++++ Information shown
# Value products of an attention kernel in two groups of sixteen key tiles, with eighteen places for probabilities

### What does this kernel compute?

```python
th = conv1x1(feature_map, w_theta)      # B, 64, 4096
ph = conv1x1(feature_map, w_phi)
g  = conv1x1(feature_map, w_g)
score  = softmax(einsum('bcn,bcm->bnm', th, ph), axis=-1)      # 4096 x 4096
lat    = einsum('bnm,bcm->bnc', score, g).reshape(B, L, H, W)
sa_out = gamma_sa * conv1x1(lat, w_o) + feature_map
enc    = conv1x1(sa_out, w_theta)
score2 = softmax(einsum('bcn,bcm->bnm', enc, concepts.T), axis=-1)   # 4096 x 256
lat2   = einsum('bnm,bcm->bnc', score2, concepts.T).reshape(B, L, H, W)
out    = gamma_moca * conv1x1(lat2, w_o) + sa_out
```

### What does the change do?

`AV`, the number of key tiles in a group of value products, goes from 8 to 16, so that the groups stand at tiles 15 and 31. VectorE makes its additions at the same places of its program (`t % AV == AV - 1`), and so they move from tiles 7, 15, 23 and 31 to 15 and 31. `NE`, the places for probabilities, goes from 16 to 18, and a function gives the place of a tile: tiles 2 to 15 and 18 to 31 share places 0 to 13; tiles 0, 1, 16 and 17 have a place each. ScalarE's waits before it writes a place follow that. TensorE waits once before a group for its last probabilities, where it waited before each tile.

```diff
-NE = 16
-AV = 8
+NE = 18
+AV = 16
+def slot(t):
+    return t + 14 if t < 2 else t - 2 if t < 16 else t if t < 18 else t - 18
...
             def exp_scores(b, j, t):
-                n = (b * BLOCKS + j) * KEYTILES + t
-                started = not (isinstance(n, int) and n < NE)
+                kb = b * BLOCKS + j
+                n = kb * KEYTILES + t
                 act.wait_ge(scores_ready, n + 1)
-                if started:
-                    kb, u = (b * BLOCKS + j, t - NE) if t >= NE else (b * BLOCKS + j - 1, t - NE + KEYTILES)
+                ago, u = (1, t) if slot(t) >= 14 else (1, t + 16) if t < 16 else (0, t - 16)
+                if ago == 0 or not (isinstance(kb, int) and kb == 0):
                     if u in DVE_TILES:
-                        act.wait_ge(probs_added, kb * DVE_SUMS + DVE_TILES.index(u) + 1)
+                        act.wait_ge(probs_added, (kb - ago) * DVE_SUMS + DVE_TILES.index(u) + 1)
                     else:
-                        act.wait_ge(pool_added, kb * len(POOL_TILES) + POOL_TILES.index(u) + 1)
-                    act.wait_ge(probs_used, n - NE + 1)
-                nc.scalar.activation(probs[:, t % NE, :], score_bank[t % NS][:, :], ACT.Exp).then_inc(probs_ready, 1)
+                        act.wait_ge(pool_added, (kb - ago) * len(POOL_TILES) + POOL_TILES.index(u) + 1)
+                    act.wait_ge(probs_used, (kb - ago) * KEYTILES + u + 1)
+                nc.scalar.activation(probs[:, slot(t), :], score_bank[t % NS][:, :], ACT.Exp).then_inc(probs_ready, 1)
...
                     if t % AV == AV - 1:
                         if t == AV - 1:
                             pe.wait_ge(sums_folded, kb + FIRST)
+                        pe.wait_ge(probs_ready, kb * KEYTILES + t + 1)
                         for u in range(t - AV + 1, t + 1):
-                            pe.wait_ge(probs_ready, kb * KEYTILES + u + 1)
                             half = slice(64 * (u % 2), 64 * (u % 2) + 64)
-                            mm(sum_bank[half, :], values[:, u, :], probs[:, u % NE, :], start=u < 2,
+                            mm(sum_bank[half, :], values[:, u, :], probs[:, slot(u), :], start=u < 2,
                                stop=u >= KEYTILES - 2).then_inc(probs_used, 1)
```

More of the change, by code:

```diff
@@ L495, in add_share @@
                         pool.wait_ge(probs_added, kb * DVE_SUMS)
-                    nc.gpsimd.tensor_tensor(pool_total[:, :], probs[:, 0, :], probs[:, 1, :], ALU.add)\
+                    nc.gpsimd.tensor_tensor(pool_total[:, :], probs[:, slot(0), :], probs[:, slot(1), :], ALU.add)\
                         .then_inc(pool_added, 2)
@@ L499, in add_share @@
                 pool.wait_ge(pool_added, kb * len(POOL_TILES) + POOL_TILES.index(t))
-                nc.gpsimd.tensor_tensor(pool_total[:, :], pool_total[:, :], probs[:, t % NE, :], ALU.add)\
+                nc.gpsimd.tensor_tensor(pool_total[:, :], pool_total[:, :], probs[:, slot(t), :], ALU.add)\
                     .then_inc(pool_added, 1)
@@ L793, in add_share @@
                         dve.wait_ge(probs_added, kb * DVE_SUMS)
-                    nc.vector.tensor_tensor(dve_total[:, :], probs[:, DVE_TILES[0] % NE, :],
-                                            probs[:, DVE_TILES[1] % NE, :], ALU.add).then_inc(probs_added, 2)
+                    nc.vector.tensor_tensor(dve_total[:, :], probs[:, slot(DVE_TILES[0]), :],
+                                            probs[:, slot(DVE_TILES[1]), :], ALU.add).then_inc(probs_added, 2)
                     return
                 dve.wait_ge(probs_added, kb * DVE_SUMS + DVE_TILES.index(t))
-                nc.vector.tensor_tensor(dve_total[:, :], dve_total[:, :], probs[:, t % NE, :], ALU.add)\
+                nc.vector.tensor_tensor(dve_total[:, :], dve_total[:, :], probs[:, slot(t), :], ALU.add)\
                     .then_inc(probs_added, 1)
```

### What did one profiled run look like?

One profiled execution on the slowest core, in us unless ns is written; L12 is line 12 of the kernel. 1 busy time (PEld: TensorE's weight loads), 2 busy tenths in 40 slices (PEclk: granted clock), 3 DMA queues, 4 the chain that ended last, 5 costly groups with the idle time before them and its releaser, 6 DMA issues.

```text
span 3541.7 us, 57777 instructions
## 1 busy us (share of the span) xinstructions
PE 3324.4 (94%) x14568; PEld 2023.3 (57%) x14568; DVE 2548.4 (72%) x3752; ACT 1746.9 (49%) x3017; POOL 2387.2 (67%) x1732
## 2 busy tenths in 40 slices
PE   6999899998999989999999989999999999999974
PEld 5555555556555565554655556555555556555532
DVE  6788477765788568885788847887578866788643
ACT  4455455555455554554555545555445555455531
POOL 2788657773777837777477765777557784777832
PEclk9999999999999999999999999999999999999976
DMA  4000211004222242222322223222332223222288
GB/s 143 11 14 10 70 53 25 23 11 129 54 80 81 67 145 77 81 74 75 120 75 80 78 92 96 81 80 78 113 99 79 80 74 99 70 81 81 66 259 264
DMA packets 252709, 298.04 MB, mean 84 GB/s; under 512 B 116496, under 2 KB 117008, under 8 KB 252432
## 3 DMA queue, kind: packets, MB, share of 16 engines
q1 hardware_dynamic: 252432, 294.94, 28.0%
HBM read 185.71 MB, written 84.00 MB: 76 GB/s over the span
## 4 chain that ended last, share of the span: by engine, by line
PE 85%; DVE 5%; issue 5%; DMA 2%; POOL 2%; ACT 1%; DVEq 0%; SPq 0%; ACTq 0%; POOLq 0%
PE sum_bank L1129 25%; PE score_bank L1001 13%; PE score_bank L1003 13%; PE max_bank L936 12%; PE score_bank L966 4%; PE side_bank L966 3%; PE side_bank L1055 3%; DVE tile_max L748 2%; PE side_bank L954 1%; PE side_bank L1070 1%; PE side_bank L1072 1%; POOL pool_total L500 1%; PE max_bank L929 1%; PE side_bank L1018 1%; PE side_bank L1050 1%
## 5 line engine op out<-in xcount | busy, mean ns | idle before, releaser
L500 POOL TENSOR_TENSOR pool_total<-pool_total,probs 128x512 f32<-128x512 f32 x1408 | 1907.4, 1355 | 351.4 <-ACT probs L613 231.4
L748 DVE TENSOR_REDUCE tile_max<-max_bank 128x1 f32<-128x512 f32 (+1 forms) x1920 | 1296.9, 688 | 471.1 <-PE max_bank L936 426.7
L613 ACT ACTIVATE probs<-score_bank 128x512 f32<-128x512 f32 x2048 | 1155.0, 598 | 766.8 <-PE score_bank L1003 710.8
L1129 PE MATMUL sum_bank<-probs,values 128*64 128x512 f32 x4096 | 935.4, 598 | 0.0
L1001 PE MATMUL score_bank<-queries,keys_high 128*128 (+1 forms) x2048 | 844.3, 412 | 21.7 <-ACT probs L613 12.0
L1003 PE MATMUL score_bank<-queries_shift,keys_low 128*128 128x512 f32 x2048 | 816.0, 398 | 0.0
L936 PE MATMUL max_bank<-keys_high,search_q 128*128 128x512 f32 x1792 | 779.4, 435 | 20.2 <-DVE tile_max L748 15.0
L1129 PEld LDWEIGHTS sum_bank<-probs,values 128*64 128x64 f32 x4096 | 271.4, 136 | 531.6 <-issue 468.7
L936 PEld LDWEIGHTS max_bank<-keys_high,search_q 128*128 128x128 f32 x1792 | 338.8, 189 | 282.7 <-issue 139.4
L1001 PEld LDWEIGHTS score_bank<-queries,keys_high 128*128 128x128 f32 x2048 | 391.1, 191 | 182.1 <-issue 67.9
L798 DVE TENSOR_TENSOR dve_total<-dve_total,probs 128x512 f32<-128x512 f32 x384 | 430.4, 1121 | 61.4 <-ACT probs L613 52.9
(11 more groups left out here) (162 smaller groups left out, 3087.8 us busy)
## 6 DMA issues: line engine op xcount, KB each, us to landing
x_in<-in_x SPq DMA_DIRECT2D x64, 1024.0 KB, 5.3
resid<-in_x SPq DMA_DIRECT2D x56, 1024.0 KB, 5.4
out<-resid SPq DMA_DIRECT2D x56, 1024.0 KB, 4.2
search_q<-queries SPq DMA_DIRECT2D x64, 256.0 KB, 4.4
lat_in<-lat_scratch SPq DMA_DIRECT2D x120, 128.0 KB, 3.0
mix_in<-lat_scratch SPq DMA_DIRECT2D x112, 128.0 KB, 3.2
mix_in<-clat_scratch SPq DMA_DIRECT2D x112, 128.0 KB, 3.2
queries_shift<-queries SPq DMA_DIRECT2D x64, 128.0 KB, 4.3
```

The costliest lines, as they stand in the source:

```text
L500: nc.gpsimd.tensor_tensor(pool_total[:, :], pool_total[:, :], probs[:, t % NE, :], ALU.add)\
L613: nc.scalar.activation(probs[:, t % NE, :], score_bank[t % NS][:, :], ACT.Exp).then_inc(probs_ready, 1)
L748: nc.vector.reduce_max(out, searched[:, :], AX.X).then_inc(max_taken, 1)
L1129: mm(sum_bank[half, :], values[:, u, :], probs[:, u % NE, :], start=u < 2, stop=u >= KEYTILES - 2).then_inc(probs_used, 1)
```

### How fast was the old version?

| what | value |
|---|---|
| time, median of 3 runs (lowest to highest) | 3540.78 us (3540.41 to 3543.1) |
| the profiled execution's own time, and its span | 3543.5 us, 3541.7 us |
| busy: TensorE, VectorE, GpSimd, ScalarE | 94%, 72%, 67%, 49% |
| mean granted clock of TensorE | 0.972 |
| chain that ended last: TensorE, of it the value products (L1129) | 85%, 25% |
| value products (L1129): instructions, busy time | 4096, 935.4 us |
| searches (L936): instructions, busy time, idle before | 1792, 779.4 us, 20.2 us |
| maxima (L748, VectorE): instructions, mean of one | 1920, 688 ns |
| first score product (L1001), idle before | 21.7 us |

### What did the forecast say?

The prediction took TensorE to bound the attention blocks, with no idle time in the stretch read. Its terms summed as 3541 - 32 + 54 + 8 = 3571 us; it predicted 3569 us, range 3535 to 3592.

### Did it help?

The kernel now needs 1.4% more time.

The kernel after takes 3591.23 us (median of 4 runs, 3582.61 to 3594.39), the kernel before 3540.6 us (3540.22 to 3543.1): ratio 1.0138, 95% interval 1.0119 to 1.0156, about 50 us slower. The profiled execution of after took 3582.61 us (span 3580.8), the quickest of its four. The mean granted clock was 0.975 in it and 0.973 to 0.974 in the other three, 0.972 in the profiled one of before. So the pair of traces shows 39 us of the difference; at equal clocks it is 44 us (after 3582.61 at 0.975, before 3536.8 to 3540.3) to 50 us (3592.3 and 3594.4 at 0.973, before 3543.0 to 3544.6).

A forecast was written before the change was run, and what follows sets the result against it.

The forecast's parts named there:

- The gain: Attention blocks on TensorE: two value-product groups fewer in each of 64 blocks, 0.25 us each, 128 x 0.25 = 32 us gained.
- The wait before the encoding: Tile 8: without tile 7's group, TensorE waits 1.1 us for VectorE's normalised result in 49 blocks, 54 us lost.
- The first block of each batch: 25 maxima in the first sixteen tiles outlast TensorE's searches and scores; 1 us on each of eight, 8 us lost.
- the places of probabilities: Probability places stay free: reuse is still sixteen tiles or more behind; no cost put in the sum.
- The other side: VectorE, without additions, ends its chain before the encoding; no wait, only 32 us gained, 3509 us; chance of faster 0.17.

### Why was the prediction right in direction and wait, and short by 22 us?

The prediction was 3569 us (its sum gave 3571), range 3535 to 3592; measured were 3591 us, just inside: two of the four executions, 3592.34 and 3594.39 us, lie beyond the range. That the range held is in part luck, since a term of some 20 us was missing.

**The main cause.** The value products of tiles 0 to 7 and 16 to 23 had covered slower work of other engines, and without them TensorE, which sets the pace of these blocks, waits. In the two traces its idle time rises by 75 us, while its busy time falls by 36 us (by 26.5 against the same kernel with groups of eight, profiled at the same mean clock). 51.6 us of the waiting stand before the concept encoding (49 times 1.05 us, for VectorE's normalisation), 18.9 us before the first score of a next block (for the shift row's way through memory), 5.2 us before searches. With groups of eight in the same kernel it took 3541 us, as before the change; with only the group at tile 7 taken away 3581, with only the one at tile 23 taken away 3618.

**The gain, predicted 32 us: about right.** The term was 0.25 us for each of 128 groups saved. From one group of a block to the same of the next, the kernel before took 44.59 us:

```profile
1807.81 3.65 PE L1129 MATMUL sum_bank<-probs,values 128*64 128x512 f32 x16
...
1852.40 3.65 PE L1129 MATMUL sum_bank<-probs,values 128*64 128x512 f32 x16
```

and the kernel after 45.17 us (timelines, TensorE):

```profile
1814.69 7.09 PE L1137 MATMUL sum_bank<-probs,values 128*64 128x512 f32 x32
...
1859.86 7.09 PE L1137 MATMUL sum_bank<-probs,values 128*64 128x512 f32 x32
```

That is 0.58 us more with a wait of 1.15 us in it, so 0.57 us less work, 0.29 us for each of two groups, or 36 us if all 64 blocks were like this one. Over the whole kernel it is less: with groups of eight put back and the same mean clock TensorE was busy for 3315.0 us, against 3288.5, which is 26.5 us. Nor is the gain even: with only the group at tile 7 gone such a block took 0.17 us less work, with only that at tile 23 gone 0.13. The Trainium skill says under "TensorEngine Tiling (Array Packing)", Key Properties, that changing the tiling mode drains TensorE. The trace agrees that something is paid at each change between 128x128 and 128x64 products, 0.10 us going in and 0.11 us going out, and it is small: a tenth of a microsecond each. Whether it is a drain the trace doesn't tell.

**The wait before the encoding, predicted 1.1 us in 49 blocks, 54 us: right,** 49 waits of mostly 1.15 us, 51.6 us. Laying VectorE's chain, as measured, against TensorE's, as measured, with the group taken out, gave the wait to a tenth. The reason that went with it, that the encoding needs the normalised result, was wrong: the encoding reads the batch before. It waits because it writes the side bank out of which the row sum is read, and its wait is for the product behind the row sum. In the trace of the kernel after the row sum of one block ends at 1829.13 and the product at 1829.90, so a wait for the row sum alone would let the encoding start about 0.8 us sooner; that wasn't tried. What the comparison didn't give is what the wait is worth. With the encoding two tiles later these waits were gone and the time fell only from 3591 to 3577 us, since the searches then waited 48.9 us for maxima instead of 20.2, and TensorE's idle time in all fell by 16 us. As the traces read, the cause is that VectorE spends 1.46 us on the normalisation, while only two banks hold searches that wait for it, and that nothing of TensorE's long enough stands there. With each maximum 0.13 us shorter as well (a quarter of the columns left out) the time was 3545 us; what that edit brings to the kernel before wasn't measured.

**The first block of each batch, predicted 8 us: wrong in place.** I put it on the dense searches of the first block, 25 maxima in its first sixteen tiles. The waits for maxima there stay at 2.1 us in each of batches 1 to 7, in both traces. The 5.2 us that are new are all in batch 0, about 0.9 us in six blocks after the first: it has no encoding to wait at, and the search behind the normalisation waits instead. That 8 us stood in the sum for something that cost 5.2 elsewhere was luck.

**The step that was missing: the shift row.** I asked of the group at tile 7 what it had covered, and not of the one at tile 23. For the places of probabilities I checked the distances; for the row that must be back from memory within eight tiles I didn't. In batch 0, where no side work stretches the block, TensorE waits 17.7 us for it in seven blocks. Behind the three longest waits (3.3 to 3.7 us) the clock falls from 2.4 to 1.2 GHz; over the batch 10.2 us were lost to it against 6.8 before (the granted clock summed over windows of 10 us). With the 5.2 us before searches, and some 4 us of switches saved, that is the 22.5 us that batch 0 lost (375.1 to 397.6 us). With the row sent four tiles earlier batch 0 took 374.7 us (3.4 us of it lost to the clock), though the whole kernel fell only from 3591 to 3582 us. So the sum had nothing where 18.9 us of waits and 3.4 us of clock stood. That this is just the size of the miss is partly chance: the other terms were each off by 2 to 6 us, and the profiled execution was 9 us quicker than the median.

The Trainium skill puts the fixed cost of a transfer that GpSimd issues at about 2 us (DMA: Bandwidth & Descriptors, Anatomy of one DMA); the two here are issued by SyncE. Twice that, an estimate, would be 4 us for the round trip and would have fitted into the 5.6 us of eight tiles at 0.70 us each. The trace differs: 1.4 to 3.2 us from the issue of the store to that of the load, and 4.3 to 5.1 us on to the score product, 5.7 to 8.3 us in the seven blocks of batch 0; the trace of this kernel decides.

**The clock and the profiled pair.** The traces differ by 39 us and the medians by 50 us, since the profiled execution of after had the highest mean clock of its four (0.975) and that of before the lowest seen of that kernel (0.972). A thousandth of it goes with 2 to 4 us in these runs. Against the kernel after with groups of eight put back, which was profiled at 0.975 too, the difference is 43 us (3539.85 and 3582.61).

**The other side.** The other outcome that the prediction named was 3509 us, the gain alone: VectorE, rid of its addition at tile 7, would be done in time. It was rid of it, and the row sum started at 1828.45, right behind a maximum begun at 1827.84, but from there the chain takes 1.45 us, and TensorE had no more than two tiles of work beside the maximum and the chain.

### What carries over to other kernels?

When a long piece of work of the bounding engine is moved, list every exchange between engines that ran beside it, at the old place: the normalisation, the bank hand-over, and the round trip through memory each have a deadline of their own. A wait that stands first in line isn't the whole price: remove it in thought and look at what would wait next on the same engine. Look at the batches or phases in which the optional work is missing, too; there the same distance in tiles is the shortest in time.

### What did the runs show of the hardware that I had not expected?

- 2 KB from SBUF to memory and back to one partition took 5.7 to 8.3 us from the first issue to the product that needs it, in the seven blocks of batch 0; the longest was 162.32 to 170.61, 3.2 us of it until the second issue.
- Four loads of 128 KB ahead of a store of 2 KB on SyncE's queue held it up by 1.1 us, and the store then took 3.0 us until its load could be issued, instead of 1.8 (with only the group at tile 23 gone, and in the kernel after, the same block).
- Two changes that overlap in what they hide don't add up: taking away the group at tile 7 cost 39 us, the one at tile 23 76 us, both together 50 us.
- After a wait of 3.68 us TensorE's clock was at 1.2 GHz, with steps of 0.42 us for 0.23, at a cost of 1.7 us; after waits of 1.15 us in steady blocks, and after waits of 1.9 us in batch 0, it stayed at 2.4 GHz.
++++++++
- **Aim of the exercise**: Where the word "concepts" shows up in a line of the entries above, copy that line.

- **Task output**:
score2 = softmax(einsum('bcn,bcm->bnm', enc, concepts.T), axis=-1)   # 4096 x 256
lat2   = einsum('bnm,bcm->bnc', score2, concepts.T).reshape(B, L, H, W)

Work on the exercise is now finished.